[SUPPLIED RECORDS Boundary: Start]

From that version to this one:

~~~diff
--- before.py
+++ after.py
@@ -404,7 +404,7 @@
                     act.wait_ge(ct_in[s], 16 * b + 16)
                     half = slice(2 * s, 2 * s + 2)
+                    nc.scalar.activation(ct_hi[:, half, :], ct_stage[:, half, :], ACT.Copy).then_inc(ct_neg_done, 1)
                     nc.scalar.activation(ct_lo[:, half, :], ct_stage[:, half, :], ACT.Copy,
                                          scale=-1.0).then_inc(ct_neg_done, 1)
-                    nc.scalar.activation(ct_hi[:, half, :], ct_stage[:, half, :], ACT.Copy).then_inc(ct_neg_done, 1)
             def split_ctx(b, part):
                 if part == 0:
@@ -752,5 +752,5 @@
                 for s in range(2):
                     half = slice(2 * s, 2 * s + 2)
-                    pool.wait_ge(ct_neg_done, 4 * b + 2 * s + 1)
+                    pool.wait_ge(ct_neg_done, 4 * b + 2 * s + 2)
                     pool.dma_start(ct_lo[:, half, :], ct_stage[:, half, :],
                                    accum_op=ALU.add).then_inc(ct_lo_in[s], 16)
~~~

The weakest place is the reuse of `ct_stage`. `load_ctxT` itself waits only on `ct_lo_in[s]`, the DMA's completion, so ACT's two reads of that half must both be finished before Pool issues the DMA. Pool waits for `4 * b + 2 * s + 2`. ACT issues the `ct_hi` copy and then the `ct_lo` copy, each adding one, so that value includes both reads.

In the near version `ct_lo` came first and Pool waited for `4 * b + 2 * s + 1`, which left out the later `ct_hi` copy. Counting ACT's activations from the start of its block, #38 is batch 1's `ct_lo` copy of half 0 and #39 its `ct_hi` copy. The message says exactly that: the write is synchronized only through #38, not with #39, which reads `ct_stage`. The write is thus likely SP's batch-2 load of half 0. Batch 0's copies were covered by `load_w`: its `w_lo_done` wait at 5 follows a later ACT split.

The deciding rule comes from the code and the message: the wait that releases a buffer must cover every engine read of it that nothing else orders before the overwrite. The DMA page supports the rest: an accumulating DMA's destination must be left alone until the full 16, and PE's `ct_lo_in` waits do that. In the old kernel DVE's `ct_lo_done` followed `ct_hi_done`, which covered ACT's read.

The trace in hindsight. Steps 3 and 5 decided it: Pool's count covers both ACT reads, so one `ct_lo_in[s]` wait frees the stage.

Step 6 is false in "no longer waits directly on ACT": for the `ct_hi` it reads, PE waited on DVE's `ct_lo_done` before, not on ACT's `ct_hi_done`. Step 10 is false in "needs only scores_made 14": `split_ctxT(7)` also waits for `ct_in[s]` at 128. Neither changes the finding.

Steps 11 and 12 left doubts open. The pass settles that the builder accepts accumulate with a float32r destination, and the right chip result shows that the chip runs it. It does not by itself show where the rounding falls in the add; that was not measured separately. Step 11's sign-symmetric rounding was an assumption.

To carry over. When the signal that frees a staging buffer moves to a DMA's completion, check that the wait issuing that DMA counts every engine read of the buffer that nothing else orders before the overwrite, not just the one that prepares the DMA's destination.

[SUPPLIED RECORDS Boundary: End]

WHAT THE TASK REQUIRES: Print each entry exactly as it appears above.

WRITTEN RESPONSE:
From that version to this one:

~~~diff
--- before.py
+++ after.py
@@ -404,7 +404,7 @@
                     act.wait_ge(ct_in[s], 16 * b + 16)
                     half = slice(2 * s, 2 * s + 2)
+                    nc.scalar.activation(ct_hi[:, half, :], ct_stage[:, half, :], ACT.Copy).then_inc(ct_neg_done, 1)
                     nc.scalar.activation(ct_lo[:, half, :], ct_stage[:, half, :], ACT.Copy,
                                          scale=-1.0).then_inc(ct_neg_done, 1)
-                    nc.scalar.activation(ct_hi[:, half, :], ct_stage[:, half, :], ACT.Copy).then_inc(ct_neg_done, 1)
             def split_ctx(b, part):
                 if part == 0:
@@ -752,5 +752,5 @@
                 for s in range(2):
                     half = slice(2 * s, 2 * s + 2)
-                    pool.wait_ge(ct_neg_done, 4 * b + 2 * s + 1)
+                    pool.wait_ge(ct_neg_done, 4 * b + 2 * s + 2)
                     pool.dma_start(ct_lo[:, half, :], ct_stage[:, half, :],
                                    accum_op=ALU.add).then_inc(ct_lo_in[s], 16)
~~~

The weakest place is the reuse of `ct_stage`. `load_ctxT` itself waits only on `ct_lo_in[s]`, the DMA's completion, so ACT's two reads of that half must both be finished before Pool issues the DMA. Pool waits for `4 * b + 2 * s + 2`. ACT issues the `ct_hi` copy and then the `ct_lo` copy, each adding one, so that value includes both reads.

In the near version `ct_lo` came first and Pool waited for `4 * b + 2 * s + 1`, which left out the later `ct_hi` copy. Counting ACT's activations from the start of its block, #38 is batch 1's `ct_lo` copy of half 0 and #39 its `ct_hi` copy. The message says exactly that: the write is synchronized only through #38, not with #39, which reads `ct_stage`. The write is thus likely SP's batch-2 load of half 0. Batch 0's copies were covered by `load_w`: its `w_lo_done` wait at 5 follows a later ACT split.

The deciding rule comes from the code and the message: the wait that releases a buffer must cover every engine read of it that nothing else orders before the overwrite. The DMA page supports the rest: an accumulating DMA's destination must be left alone until the full 16, and PE's `ct_lo_in` waits do that. In the old kernel DVE's `ct_lo_done` followed `ct_hi_done`, which covered ACT's read.

The trace in hindsight. Steps 3 and 5 decided it: Pool's count covers both ACT reads, so one `ct_lo_in[s]` wait frees the stage.

Step 6 is false in "no longer waits directly on ACT": for the `ct_hi` it reads, PE waited on DVE's `ct_lo_done` before, not on ACT's `ct_hi_done`. Step 10 is false in "needs only scores_made 14": `split_ctxT(7)` also waits for `ct_in[s]` at 128. Neither changes the finding.

Steps 11 and 12 left doubts open. The pass settles that the builder accepts accumulate with a float32r destination, and the right chip result shows that the chip runs it. It does not by itself show where the rounding falls in the add; that was not measured separately. Step 11's sign-symmetric rounding was an assumption.

To carry over. When the signal that frees a staging buffer moves to a DMA's completion, check that the wait issuing that DMA counts every engine read of the buffer that nothing else orders before the overwrite, not just the one that prepares the DMA's destination.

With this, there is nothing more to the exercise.